$\displaystyle \int{x(arctanx)^2} dx $
No work to show so far, not sure which substitutions would be the best to make here.
If I have done this correctly,
$\displaystyle du=2(\arctan x)\frac{1}{1+x^2}dx, ~v=\frac{1}{2}x^2 $
the integral is then $\displaystyle \frac{1}{2}x^2(arctan x)^2 - \int \frac{1}{2}x^22(\arctan x)\frac{1}{1-x^2}dx $
I am then stuck on what to do with that integral..should I make the substitution u = arctan x and then do parts again?
$\displaystyle \frac{1}{2}x^2(\arctan x)^2 - \int x^2(\arctan x)\frac{1}{1+x^2}dx $
$\displaystyle \frac{1}{2}x^2(\arctan x)^2 - \int \left(1 - \frac{1}{1+x^2}\right)\arctan{x} \, dx $
$\displaystyle \frac{1}{2}x^2(\arctan x)^2 - \int \arctan{x} \, dx + \int \frac{\arctan{x}}{1+x^2} \, dx $
continue ...
The red one should be "+" not "-".=Em Yeu Anh;440924]If I have done this correctly,
the integral is then $\displaystyle \frac{1}{2}x^2(arctan x)^2 - \int \frac{1}{2}x^22(\arctan x)\frac{1}{1{\color{red}-}x^2}dx $
Also the 2`s will cancel.
and the integral will be:
$\displaystyle \int tan^{-1}(x) \frac{x^2}{x^2+1} dx$
Clearly: $\displaystyle \frac{x^2}{x^2+1}=1-\frac{1}{x^2+1}$ <--- Do you know why?

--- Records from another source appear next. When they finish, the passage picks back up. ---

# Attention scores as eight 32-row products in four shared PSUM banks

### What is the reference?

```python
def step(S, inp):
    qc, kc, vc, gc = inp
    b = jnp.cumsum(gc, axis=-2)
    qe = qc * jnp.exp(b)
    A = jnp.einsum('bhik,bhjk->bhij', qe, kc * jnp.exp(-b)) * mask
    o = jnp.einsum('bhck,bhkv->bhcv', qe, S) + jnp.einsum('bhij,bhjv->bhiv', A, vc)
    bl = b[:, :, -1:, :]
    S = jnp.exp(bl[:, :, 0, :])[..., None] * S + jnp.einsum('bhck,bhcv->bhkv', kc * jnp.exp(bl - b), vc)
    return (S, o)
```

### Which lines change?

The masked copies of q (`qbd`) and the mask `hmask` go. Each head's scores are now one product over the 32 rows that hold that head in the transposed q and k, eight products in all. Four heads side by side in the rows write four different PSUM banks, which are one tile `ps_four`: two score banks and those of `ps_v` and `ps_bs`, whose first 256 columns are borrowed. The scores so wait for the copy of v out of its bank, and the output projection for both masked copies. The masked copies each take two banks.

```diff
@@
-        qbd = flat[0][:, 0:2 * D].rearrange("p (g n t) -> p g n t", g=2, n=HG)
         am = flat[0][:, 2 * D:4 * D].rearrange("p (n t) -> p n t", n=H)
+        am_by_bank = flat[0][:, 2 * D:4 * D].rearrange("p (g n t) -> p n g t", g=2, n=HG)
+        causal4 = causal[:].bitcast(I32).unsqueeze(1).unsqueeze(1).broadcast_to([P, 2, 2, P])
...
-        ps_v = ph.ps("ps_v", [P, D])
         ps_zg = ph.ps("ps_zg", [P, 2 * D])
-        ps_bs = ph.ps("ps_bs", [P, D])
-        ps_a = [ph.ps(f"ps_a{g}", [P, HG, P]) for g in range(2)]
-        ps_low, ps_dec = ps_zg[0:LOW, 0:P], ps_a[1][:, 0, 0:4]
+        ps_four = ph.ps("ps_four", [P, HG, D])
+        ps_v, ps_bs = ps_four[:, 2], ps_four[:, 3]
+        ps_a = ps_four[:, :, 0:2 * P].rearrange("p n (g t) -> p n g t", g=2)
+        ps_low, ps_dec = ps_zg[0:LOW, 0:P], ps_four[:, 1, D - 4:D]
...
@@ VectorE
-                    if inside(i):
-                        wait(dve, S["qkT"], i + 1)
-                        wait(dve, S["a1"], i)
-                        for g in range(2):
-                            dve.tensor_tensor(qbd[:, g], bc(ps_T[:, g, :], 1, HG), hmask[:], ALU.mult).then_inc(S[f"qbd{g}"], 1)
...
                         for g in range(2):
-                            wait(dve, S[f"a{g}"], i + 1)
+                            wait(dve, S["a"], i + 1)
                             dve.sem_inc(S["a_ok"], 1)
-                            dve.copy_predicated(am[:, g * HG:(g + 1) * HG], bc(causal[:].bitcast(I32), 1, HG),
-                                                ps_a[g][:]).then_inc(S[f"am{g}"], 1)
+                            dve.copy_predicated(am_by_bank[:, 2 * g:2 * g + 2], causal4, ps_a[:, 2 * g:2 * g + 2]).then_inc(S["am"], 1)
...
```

Substituting this in the integral:
$\displaystyle \int tan^{-1}(x) (1-\frac{1}{x^2+1}) dx$
$\displaystyle =\int tan^{-1}(x)dx-\int \frac{tan^{-1}(x)}{x^2+1}dx$
This first one can be solved using integration by parts.
The second one can be solved by using a U-Substitution.